◆ **Assigned task**:
Output the lines below from the one containing "72%, 49%, 38% |" through the end of the listing, inclusive, exactly as they appear, and nothing further.

◆ **Given records**:

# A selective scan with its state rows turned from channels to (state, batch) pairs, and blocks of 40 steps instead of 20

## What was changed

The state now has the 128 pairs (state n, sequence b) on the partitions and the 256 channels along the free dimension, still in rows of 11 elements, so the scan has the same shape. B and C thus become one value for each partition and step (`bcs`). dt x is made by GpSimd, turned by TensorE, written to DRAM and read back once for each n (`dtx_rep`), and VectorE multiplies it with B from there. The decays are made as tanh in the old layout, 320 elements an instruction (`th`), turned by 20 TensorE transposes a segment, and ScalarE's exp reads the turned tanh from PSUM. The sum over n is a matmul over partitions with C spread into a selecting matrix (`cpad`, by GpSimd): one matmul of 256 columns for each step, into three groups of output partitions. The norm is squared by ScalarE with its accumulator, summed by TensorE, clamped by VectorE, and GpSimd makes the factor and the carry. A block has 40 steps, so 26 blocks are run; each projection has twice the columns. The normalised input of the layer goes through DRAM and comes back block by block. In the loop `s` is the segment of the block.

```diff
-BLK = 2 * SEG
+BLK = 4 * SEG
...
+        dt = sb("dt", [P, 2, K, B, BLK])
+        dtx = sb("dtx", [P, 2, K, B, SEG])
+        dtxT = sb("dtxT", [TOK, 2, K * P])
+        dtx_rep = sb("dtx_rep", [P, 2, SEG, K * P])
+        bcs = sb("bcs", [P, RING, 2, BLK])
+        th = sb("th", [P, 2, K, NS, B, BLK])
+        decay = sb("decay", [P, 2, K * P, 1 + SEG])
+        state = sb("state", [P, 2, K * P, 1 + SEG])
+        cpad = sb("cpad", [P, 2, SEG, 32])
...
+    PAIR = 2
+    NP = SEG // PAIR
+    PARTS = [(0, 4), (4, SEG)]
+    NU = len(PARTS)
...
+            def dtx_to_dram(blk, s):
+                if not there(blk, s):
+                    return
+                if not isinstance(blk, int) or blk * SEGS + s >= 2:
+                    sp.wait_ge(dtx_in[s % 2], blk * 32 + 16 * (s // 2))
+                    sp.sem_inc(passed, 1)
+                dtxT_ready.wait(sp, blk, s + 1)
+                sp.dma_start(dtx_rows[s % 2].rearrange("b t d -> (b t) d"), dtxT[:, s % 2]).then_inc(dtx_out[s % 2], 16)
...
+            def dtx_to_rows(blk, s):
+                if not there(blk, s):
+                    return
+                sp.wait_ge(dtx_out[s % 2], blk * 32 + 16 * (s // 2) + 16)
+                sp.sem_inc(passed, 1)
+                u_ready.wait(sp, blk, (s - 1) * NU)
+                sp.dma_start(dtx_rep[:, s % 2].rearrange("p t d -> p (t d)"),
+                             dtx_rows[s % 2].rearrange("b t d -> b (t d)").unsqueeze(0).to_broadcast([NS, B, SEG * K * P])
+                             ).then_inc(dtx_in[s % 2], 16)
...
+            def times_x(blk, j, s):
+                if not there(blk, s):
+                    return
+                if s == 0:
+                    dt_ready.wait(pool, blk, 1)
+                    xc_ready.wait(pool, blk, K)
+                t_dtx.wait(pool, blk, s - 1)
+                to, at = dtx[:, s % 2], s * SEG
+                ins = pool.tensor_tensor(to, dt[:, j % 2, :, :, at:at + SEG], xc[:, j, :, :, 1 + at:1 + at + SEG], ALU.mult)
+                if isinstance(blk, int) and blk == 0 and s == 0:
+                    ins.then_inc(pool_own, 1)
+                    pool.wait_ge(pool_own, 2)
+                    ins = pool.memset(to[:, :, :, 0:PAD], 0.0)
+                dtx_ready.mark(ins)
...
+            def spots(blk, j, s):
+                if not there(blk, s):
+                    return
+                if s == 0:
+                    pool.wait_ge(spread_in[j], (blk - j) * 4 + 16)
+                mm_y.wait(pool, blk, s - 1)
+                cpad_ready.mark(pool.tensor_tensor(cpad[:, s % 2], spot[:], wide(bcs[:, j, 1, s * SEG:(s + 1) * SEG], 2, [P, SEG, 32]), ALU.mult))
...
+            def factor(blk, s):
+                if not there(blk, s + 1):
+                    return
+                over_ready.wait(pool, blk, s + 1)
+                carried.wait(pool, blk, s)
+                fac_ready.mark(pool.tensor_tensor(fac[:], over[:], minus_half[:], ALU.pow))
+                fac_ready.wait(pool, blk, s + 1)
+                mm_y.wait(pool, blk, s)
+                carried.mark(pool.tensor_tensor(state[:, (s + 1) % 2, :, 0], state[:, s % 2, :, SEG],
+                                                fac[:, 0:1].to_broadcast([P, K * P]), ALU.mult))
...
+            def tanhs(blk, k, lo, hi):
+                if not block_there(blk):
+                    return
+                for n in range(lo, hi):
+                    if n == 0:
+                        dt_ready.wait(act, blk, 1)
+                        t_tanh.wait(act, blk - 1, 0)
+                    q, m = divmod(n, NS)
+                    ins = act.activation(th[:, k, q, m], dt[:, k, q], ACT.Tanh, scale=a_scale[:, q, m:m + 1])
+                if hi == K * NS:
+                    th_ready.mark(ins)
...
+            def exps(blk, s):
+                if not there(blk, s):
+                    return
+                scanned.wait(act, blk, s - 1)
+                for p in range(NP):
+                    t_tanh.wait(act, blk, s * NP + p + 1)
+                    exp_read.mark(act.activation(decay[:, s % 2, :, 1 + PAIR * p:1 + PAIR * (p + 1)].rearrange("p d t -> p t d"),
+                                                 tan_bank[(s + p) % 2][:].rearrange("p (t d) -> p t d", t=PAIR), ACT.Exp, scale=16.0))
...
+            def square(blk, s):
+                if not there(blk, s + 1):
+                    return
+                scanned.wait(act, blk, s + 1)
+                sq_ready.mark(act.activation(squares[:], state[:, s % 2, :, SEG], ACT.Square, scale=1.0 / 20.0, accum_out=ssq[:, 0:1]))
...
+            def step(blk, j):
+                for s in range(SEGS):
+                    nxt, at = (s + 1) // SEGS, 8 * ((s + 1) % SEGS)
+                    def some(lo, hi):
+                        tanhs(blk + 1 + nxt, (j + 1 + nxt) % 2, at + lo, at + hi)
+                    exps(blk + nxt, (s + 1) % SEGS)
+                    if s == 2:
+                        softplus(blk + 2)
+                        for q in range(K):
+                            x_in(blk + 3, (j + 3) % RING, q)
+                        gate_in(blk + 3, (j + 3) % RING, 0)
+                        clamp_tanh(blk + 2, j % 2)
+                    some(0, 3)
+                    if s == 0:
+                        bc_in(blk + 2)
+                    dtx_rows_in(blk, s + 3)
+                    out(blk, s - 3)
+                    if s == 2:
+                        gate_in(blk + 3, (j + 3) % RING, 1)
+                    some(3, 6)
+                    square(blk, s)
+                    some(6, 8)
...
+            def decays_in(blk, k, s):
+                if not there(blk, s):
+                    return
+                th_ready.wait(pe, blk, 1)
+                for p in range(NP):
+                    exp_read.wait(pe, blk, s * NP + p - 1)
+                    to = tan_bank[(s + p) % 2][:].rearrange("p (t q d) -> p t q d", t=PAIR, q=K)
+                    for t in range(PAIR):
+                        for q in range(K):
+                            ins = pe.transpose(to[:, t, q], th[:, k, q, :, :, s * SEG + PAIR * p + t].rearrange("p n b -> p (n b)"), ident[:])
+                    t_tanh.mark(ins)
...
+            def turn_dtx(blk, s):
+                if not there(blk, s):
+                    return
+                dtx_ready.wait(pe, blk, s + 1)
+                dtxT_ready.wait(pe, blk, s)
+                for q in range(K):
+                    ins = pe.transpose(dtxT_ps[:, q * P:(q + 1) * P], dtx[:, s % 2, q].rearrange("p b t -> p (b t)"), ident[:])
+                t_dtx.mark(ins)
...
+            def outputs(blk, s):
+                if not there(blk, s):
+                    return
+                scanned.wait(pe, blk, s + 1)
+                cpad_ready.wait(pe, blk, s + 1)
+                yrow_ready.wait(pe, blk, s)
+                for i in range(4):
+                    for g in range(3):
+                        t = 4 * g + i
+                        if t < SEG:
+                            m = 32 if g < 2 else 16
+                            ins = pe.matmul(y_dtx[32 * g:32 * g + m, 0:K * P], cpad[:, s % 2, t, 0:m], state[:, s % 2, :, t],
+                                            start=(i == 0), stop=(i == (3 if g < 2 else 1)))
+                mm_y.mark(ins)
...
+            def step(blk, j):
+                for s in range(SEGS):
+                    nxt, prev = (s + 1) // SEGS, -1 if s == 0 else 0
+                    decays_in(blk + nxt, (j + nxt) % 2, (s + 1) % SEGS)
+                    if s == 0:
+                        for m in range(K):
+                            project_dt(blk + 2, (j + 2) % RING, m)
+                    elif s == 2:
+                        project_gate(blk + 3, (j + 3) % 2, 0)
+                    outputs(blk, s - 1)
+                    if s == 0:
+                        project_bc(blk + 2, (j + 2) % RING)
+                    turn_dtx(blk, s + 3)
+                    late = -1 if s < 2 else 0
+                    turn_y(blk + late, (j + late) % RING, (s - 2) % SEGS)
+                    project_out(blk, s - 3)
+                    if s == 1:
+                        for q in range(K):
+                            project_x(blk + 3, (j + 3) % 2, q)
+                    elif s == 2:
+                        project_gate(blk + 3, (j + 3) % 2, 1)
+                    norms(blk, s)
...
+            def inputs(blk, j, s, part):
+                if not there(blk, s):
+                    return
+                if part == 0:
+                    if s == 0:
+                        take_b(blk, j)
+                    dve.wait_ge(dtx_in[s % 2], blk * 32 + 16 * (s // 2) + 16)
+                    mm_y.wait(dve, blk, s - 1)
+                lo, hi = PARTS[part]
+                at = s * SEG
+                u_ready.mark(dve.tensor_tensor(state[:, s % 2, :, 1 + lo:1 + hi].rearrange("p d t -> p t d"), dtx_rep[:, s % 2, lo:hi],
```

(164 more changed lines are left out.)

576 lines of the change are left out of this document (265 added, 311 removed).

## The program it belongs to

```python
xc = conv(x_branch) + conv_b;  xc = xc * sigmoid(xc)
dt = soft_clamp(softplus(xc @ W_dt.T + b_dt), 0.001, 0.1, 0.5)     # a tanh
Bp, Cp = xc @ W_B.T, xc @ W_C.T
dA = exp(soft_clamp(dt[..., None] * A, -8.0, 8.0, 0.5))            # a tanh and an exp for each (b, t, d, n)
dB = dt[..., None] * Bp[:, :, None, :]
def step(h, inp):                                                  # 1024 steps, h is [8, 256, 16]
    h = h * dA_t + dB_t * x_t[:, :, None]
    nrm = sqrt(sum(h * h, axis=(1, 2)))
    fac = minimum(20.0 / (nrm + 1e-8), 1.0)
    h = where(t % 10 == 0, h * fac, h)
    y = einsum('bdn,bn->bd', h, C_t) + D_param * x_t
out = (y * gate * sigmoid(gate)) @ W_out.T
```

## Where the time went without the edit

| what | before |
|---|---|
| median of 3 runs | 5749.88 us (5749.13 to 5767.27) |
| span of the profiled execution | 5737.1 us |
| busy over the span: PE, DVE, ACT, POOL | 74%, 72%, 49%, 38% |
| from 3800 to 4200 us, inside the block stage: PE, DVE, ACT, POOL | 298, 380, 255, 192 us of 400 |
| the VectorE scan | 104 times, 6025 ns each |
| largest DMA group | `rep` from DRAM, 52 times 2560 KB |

◆ **Solved problem**:
| busy over the span: PE, DVE, ACT, POOL | 74%, 72%, 49%, 38% |
| from 3800 to 4200 us, inside the block stage: PE, DVE, ACT, POOL | 298, 380, 255, 192 us of 400 |
| the VectorE scan | 104 times, 6025 ns each |
| largest DMA group | `rep` from DRAM, 52 times 2560 KB |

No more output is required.